Une grande animation règne depuis quelques jours devant plusieurs kiosques de vente de céréales installés dans les quartiers de Lomé, par les autorités pour offrir du maïs à la population à un prix abordable, a constaté APA dans la capitale togolaise.
L’opération qui fait partie des mesures prises face au phénomène de la cherté de la vie est organisée par l’Observatoire pour la sécurité alimentaire au Togo (OSAT) qui, à l’initiative des autorités togolaises, procède à la mise en vente de près de 7000 tonnes de céréales sur le marché local.
«Nous organisons avec l’aide de l’État togolais des ventes de proximité et le maïs est vendu à 400 francs CFA le bol alors que dans les marchés, le bol est entre 750 et 800 francs», a dit dans un entretien à APA le Lieutenant Colonel Ouro Koura Agadazi, directeur de l’OSAT.
Les kiosques à céréales sont pris d’assaut dès les premières heures de la matinée par la population. Devant chaque point de vente, une longue file d’attente est visible.
«Je préfère me mettre en rang attente pour avoir le maïs à bon prix plutôt que d’aller payer le double du prix au marché», a déclaré à APA Geoffroy Koffi Edou, déclarant en douanes.
Le maïs est l’aliment de base au Togo et donc la population ne peut qu’apprécier l’installation des kiosques.
«C’est une bonne initiative prise par les autorités pour permettre à la population de manger à sa faim», a-t-il ajouté.
Cependant, par endroit la vente se déroule dans une ambiance surchauffée à cause de certaines dispositions prises pour empêcher les acheteurs d’aller revendre le maïs acquis auprès de l’OSAT.
«Il nous est interdit de vendre le maïs aux femmes revendeuses et tout acheteur doit être munis de sa carte professionnelle afin de nous assurer que le maïs ira dans les ménages», a expliqué à APA Bashirou Alassane, vendeur dans un kiosque.
En plus, chaque acheteur n’a droit qu’à cinq bols par jour. Et cela suscite la colère des responsables de familles nombreuses.
«Ca ne va pas.
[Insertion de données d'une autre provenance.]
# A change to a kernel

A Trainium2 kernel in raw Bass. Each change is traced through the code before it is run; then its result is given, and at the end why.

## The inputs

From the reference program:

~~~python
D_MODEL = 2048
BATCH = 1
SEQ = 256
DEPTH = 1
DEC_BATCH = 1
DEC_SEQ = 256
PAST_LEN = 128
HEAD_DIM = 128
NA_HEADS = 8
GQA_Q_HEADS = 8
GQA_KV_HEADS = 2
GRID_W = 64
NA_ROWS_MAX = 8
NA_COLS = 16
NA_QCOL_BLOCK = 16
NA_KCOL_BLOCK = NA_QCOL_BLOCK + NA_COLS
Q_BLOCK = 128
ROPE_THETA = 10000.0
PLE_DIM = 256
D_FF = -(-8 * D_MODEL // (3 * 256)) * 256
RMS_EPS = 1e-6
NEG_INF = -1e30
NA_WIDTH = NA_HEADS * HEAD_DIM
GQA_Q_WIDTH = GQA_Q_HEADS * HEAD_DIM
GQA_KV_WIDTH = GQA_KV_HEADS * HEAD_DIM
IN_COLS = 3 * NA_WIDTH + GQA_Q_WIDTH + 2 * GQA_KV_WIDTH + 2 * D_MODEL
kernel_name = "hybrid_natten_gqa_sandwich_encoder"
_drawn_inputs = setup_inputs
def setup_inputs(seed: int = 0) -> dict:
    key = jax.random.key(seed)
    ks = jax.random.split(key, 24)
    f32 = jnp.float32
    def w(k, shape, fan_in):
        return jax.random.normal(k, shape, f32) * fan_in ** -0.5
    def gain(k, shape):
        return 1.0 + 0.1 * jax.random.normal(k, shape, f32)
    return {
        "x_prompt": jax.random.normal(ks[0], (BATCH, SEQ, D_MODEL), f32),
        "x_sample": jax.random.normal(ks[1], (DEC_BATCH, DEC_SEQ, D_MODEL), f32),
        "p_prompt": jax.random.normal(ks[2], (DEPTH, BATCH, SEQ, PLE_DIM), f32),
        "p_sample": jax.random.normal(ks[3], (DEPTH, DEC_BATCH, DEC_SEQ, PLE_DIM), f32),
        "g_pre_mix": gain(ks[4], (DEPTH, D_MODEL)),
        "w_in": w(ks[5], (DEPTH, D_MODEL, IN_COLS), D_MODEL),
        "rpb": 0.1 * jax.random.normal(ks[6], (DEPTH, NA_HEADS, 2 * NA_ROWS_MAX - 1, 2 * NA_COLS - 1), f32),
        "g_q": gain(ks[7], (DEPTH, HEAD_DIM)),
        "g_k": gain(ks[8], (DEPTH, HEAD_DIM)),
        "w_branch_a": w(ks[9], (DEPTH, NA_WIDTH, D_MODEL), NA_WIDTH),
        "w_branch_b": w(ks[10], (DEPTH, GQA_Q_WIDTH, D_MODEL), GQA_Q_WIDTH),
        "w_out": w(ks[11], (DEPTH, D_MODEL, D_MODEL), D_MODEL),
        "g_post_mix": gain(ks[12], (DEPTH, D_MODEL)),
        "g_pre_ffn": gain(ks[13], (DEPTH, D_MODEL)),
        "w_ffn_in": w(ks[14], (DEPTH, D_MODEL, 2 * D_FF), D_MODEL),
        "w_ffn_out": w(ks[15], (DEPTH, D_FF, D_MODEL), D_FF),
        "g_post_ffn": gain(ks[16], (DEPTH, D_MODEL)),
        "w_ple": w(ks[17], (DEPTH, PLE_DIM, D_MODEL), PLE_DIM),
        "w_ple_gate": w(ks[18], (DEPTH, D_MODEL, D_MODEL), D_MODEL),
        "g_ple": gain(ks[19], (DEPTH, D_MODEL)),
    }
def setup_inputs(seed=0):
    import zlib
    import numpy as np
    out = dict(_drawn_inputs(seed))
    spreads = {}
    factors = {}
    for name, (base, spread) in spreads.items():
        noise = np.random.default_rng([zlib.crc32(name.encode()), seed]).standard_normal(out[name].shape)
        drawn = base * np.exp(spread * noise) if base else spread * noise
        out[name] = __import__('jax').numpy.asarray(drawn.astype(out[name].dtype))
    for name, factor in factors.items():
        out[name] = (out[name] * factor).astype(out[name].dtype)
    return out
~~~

J’ai une dizaine d’enfants à nourrir et je souhaite acheter un demi sac ou un sac de 100 kg mais le vendeur refuse», a lancé Jean Aliti, un militaire à la retraite, très amer.
Mais dans l’ensemble c’est avec satisfaction que les «Loméens» se ravitaillent dans les kiosques en attendant que des solutions concrètes et durables soient prises face à la cherté de la vie au Togo.